LizaJane 11-25-2008 03:28 PM

PS--If my Lyme is active, I've probably had it for 15 years, and in the cns. So who knows?


Quote:

Originally Posted by cyclelops (Post 414216)
My LLMD was seen before I knew I had PN, and if I had taken the full dose of flagyl he gave me.....my PN would be abysmal. There is no way any organism could survive the slew of stuff I got, tetracycline, amox, Zith, flagyl, etc. I puked for months, not to mention the other end. Now my LLMD does something else. Do I blame him...nah, not after the Feds raided his office. The Feds are on the case of LLMDs like crazy. Insurance refuses to pay for IV. Doctors are simply not interested unless you come in acute.

My mainstream docs admit, part of my problem could be the result of the old infection.

My current research neuro agrees that BB causes PN. The theory is like strep, causes rheumatic fever, like Polio causes Post polio.

After 15 years, I no longer have active infection. I have antibodies to prove that at one time I had active infection, just like the rubella and varicella. CSF was examined for PCR, that is the polymerase chain reaction to see if there is any trace of DNA from the organism. They did it on blood too. They could not find any DNA traces left.

That said, I don't see why it can't hide in tendons, cartilage etc. No one biopsies those.

We have no LLMDs close by. I had to travel 1,000 miles, and pay in cash.

Your case is different. I don't know what bands you have positive, when you got sick etc. Pursue it, for sure. You may be active.

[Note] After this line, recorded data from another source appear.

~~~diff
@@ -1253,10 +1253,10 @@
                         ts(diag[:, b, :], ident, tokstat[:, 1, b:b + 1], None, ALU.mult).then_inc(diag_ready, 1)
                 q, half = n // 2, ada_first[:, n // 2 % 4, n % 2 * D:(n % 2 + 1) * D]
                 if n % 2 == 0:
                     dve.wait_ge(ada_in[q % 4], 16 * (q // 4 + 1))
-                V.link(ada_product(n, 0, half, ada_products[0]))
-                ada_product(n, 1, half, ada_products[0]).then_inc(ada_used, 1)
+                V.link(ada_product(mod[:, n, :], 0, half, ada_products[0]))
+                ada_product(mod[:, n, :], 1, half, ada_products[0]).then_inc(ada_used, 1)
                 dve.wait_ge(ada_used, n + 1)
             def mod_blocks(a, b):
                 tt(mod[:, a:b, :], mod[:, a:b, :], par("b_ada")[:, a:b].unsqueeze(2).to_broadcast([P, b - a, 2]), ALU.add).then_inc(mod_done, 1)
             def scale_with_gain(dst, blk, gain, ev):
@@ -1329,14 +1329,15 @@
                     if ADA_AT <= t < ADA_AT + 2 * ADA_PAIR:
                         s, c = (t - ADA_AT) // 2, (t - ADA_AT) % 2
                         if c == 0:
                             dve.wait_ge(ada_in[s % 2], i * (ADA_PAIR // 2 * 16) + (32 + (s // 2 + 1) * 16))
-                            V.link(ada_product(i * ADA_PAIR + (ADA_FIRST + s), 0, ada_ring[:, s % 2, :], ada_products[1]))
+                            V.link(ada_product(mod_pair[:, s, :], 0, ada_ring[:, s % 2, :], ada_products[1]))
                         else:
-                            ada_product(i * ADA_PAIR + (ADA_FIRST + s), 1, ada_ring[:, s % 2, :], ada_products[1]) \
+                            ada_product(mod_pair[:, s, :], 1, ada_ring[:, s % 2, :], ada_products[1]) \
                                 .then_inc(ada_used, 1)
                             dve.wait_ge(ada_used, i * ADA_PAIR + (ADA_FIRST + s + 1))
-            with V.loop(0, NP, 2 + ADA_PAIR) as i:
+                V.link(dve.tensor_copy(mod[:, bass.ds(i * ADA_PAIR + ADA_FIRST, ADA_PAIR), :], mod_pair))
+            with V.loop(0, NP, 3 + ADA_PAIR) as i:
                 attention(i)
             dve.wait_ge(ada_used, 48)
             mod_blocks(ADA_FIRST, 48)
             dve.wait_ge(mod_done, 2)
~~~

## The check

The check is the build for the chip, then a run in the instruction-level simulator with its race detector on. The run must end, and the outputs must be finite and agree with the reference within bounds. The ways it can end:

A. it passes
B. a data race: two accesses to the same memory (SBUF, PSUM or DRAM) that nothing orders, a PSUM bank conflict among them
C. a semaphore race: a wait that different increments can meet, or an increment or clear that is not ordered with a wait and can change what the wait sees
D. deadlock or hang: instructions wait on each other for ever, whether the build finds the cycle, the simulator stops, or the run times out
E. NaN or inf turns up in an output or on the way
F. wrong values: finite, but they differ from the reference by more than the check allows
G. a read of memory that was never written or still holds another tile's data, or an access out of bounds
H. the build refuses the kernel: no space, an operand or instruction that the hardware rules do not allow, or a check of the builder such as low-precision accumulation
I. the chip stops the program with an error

I am a 'chronic lymie'. I live in an endemic area.....where I got this in '94 was more like pandemic.

I think if many people were tested by Igenex they would find many more cases. Most labs do only IgG response, totally ignoring that a female has a different immune system, our IgM system is more active. Why? We carry a fetus. The differences between male and female immune function is evident yet tests are based on male immune functions. 8% of those on heart transplant lists test positive for BB. I have an enlarged LA, which is 'not that important' to the cardio.....I dunno, makes me feel lousy.

Igenex does do a more thorough job than the one size fits all tests....however, try telling docs this. Most won't touch Lyme with a ten foot pole and I live in a state where we have tons of Lyme. I should have been more proactive and insisted on IV back in '94.

The germ has many different forms and it is hard to bust.....but, I think, at this point, it is moot for me. My immune system is messed up, which Lyme does. It is notorious for messing up the immune system.

My dogs get better surveillance and care for Lyme than people do....every year they get tested. My veterinarian is appalled at my situation. They can't treat me tho.


cyclelops 11-26-2008 09:46 AM

Oh, I think it is possible to have Lyme and Sjogrens. I may have had Sjogren's prior to being 'ticked'. I have a number of conditions that cause PN. IVIG has totally done away with numbness, which was profound. I would be the first one to say Lyme caused this mess. At this point, they won't do anything for me.

I know the exact dates of my Lyme, it is on record...I even recorded my temps etc. I don't think they killed it at the time....however, later, they had to have done away with it. By then, I had symptoms of PN and didn't know it.

1994 was a Lyme epidemic. That was when I got it. I lived in an area dripping with ticks. I would pull 20-30 wood ticks off my dogs. Never saw a deer tick there tho. Once we went for a picnic and saw smaller ticks....duh we thought they were 'baby ticks'. I probably got mine sitting on the couch, probably a tick brought in by a dog. Never saw it. Deer ticks are the size of a pin head.

If you have had Lyme for 15 years, it will be interesting to see what comes back on PCR testing. Also are they going to treat you with IV? Is your IgG positive? They give more credence to the IgG.

I assume assays done at other places were negative (as were mine).

I agree that there is no idiopathic PN. I don't know where you live...I hope it is out east. That is where you can get treatment.